▸ Data under study
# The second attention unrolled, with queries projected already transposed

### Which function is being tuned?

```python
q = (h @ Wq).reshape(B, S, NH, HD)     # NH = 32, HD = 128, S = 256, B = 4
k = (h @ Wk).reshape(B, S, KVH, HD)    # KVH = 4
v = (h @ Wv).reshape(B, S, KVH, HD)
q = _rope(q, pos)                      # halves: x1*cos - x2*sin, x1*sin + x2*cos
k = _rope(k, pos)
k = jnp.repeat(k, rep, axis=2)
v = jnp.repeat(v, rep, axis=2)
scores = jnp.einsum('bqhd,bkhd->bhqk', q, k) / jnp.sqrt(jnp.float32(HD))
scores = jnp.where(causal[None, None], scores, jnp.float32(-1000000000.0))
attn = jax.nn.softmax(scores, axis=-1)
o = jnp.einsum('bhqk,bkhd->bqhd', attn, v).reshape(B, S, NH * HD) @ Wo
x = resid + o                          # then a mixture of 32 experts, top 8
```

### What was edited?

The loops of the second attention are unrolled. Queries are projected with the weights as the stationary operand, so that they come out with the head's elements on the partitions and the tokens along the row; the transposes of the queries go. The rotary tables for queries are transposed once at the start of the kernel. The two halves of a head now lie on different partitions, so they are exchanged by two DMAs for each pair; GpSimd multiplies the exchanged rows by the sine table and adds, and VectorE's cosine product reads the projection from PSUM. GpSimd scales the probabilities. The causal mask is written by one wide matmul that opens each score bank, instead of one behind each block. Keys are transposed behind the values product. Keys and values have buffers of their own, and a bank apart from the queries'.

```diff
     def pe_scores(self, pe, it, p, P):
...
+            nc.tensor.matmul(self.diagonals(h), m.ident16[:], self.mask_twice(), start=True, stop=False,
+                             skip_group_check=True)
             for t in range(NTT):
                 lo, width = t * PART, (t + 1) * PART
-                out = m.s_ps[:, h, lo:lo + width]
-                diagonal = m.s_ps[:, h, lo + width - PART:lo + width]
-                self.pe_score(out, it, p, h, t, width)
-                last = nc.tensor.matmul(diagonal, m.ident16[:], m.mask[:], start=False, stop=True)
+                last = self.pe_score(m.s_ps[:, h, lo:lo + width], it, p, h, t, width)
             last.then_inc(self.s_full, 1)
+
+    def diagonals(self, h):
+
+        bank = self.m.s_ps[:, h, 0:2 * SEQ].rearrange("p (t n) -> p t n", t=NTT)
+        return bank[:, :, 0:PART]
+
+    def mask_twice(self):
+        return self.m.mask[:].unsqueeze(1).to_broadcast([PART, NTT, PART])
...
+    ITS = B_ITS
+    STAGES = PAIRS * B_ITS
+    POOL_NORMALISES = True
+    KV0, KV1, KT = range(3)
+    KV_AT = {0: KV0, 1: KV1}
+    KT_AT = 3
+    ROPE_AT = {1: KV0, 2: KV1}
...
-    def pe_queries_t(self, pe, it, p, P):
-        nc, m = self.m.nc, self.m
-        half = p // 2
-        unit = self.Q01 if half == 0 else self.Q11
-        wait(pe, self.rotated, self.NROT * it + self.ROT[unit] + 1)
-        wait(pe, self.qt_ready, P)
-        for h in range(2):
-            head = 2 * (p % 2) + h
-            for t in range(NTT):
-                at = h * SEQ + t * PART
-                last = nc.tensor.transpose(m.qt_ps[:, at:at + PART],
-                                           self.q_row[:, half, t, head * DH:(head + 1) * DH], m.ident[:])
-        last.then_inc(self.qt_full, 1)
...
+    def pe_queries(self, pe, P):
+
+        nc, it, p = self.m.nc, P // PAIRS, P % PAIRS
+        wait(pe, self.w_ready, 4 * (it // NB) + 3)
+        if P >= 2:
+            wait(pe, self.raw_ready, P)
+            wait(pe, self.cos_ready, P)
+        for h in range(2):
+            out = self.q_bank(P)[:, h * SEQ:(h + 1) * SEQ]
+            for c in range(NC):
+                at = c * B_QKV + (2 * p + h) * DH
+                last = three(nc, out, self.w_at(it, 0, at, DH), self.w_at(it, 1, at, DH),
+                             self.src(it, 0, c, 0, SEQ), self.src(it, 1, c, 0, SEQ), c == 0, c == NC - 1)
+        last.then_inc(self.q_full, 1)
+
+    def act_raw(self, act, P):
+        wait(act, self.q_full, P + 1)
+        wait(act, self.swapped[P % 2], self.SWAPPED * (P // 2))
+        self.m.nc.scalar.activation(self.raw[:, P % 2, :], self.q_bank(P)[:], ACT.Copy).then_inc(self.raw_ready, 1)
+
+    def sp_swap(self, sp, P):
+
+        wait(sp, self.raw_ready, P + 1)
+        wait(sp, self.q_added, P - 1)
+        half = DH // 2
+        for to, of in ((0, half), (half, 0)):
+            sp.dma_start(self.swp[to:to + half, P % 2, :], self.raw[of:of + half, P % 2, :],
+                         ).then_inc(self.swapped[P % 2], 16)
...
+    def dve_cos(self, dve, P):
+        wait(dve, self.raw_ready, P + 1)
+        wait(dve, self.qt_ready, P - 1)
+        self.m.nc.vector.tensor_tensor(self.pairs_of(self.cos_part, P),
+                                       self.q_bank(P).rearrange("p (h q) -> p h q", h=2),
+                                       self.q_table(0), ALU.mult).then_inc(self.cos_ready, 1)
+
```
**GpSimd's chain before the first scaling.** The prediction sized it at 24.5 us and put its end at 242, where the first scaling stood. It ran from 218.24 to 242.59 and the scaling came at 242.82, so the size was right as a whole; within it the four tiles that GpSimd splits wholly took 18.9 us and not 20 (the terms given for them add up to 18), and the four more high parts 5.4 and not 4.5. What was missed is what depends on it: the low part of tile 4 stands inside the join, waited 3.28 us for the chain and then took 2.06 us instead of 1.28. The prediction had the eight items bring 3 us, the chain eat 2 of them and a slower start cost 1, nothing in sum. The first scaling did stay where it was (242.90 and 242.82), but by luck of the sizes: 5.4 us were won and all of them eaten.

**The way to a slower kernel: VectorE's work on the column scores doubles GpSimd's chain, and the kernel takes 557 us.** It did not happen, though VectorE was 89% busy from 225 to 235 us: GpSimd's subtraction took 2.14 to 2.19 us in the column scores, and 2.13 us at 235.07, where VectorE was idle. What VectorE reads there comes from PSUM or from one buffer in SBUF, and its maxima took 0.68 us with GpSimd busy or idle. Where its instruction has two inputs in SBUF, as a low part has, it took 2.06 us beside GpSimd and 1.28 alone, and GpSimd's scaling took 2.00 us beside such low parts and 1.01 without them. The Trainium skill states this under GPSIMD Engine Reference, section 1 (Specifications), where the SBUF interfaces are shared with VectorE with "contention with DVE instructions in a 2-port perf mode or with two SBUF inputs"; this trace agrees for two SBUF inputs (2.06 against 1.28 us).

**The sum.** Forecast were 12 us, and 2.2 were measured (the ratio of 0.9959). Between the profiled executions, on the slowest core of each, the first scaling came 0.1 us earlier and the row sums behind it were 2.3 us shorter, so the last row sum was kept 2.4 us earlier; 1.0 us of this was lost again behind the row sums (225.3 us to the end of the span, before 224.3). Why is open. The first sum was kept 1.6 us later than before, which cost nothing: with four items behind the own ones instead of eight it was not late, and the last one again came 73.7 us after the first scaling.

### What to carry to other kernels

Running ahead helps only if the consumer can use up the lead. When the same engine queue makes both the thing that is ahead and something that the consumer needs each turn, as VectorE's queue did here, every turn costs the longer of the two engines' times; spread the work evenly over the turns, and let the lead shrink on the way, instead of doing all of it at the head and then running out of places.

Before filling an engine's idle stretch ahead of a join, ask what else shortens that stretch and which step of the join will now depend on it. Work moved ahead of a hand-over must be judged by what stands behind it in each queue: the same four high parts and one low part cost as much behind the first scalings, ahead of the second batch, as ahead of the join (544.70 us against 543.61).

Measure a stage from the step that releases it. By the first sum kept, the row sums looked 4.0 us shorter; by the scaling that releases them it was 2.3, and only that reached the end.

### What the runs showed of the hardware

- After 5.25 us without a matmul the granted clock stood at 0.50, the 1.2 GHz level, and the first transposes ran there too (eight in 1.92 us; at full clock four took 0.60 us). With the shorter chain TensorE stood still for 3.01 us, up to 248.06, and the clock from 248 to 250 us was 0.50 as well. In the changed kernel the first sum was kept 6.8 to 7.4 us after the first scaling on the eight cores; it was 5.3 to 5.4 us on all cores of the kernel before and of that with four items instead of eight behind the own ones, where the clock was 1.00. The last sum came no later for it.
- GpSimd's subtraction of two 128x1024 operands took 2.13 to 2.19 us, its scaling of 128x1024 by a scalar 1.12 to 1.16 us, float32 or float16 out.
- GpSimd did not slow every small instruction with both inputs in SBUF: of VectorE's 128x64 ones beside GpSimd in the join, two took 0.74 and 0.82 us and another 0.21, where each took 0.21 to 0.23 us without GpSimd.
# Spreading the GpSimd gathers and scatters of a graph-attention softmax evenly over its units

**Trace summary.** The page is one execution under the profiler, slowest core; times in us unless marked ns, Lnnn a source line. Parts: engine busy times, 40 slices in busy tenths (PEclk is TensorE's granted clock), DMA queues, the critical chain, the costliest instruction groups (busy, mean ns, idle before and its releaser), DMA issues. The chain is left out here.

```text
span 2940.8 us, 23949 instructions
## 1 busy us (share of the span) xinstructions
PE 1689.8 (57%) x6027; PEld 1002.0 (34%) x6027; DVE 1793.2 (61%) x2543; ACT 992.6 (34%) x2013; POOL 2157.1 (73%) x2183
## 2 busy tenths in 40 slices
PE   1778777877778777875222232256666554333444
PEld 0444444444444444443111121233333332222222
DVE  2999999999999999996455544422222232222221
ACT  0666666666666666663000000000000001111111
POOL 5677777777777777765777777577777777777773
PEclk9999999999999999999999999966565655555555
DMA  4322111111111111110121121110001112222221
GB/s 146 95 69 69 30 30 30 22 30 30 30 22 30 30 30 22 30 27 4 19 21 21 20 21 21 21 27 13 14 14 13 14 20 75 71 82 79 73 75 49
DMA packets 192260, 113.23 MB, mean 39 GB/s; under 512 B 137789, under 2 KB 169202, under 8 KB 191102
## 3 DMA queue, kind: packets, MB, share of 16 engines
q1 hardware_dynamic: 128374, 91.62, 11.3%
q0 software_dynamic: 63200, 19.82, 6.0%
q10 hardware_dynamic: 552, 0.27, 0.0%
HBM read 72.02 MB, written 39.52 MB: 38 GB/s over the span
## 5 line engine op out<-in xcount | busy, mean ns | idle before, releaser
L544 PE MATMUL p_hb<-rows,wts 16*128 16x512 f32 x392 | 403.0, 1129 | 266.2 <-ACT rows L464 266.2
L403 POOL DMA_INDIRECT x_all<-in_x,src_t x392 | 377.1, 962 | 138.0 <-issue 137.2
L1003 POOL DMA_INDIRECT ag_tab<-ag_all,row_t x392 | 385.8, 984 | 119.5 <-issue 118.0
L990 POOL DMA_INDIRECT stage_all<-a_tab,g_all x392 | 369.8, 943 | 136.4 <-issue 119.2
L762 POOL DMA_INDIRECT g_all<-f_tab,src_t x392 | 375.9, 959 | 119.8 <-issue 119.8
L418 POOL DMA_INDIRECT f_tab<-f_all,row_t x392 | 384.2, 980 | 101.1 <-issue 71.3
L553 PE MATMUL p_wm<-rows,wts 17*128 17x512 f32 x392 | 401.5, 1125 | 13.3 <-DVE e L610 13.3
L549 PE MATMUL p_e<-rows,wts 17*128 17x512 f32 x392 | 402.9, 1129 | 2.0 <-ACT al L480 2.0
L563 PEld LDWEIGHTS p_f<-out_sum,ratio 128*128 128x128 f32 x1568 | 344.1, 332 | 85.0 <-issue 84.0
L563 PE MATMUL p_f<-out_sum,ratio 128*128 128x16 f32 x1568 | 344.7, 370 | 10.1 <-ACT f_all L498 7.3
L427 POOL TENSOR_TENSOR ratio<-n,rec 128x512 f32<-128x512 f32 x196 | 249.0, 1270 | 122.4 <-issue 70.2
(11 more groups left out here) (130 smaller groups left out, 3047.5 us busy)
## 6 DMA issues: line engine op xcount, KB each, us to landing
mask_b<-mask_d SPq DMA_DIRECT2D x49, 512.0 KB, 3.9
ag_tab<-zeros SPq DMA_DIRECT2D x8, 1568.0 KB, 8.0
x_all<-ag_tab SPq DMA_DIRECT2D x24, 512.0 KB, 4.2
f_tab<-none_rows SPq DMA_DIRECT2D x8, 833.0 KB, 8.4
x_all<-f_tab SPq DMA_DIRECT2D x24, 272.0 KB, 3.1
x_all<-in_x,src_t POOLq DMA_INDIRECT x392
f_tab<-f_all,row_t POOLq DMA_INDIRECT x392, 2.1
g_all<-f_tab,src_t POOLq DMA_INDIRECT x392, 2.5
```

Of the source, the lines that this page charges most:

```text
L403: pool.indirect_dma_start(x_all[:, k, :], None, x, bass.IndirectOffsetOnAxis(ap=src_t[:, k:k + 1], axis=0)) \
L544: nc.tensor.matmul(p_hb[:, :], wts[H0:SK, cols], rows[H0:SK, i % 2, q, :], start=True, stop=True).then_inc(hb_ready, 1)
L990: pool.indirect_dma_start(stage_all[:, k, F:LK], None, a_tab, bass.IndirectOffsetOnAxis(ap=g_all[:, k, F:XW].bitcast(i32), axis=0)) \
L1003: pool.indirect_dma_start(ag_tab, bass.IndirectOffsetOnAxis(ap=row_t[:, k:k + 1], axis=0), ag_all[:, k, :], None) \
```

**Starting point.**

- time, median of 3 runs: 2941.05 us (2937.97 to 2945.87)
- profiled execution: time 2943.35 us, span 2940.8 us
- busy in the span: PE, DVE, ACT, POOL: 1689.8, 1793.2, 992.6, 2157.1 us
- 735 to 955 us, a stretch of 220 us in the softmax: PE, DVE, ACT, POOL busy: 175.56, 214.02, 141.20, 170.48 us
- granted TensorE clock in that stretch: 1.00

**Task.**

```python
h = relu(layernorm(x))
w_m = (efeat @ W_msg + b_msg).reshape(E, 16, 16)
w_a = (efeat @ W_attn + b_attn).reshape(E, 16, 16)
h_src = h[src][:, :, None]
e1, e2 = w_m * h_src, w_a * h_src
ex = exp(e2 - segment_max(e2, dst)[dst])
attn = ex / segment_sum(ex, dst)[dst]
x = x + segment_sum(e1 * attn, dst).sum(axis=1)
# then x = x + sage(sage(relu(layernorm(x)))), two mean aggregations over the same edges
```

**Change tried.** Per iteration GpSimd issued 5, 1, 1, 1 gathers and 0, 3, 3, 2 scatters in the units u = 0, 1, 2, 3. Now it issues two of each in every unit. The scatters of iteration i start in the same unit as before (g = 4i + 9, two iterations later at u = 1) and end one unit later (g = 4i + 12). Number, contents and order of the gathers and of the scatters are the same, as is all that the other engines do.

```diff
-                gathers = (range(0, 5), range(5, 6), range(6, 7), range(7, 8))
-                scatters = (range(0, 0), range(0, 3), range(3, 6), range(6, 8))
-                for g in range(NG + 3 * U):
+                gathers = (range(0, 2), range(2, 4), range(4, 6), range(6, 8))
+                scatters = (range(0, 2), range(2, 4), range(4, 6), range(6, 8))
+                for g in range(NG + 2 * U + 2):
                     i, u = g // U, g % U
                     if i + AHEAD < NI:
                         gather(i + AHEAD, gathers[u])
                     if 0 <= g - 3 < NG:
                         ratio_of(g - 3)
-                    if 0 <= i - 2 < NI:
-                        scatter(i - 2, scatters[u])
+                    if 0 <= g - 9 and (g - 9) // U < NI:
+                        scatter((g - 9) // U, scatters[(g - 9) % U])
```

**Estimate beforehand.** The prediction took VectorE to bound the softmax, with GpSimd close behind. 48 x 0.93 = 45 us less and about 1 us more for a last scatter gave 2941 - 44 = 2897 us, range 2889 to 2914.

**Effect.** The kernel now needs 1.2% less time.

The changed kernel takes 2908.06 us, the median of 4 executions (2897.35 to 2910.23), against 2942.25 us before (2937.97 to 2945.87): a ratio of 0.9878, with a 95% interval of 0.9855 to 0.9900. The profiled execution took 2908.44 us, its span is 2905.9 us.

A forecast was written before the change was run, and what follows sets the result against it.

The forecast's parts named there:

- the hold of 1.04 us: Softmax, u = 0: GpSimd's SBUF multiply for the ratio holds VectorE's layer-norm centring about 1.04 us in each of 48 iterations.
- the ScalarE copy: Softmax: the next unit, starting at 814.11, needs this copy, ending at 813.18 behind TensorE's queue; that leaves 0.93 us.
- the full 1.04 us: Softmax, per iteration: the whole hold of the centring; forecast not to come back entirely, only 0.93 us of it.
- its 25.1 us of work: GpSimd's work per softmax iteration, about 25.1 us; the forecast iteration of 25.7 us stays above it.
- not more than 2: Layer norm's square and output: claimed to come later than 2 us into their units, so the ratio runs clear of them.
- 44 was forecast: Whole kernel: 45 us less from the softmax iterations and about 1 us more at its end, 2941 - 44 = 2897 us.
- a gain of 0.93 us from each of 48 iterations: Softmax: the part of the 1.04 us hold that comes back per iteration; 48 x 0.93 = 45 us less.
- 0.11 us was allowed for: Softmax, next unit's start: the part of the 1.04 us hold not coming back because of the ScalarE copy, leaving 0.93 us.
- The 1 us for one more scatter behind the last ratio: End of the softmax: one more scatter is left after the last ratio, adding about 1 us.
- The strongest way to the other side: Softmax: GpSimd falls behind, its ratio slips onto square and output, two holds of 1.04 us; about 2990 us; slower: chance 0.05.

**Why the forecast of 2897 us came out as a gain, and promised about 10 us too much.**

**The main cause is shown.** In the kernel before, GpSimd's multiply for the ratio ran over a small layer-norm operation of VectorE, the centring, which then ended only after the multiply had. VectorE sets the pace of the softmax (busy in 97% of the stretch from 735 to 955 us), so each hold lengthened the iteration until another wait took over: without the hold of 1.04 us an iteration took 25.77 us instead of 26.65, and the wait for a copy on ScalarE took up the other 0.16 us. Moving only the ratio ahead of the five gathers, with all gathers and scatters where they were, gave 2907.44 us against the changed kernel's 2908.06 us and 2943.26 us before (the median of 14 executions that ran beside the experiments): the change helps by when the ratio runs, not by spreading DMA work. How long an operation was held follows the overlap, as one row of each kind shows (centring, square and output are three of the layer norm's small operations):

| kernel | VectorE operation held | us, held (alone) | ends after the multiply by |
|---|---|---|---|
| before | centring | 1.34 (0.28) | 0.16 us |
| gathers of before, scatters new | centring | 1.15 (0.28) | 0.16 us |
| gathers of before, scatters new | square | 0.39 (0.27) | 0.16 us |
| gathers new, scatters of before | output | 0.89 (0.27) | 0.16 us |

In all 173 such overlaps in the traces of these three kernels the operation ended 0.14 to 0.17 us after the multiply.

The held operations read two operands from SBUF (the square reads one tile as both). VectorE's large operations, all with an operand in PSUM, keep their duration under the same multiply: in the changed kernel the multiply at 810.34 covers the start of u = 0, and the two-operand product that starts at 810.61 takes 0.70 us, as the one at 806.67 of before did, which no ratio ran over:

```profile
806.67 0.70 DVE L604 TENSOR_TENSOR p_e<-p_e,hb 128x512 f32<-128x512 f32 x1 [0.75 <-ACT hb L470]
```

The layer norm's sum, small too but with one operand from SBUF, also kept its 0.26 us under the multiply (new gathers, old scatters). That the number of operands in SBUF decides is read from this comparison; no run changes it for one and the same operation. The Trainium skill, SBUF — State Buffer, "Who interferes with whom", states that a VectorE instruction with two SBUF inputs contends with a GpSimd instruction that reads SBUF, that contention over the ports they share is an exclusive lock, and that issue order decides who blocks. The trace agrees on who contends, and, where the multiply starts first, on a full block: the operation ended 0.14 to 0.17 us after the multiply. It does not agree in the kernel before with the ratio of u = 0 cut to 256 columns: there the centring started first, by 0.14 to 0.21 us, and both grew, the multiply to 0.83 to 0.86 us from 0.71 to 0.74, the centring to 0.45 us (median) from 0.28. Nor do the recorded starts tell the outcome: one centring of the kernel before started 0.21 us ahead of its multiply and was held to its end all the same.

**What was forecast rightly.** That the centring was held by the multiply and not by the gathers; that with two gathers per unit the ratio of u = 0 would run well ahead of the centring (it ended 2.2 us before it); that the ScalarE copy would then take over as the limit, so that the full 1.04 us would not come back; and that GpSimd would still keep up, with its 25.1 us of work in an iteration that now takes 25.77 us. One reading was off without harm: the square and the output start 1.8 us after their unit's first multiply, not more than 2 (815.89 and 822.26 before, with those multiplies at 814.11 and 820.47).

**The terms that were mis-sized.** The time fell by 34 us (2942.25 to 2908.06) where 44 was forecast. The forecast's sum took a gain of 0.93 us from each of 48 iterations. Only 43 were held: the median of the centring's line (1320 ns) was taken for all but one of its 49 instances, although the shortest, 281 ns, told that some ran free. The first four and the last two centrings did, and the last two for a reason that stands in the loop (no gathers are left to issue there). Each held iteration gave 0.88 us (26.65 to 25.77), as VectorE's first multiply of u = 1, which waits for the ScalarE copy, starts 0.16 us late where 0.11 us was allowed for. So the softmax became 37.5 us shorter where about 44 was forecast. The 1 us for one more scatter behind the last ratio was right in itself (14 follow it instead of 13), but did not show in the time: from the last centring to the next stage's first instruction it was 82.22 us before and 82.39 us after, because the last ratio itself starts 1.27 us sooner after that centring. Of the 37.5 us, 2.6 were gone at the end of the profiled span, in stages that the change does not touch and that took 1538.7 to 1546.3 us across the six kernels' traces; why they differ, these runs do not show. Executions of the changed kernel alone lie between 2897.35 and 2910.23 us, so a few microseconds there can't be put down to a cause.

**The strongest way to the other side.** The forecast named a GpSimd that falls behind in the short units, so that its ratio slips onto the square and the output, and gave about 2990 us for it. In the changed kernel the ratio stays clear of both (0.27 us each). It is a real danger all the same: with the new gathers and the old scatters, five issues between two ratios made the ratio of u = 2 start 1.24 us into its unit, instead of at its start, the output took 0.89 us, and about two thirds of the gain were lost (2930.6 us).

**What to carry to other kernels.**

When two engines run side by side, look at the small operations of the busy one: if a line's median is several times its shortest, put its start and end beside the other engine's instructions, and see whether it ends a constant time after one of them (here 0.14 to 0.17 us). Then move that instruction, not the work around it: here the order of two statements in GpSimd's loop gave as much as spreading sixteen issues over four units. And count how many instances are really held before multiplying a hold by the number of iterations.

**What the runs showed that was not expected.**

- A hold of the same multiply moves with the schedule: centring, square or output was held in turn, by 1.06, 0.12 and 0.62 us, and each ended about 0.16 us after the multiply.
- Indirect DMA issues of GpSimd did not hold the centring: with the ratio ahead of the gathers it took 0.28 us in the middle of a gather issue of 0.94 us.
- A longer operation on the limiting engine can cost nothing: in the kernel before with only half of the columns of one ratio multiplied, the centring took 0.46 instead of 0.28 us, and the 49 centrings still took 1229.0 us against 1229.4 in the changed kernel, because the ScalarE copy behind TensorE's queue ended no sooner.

▸ Problem description
Your task is to find every line above containing the word "evenly" and copy it.

▸ Answer section
Running ahead helps only if the consumer can use up the lead. When the same engine queue makes both the thing that is ahead and something that the consumer needs each turn, as VectorE's queue did here, every turn costs the longer of the two engines' times; spread the work evenly over the turns, and let the lead shrink on the way, instead of doing all of it at the head and then running out of places.
# Spreading the GpSimd gathers and scatters of a graph-attention softmax evenly over its units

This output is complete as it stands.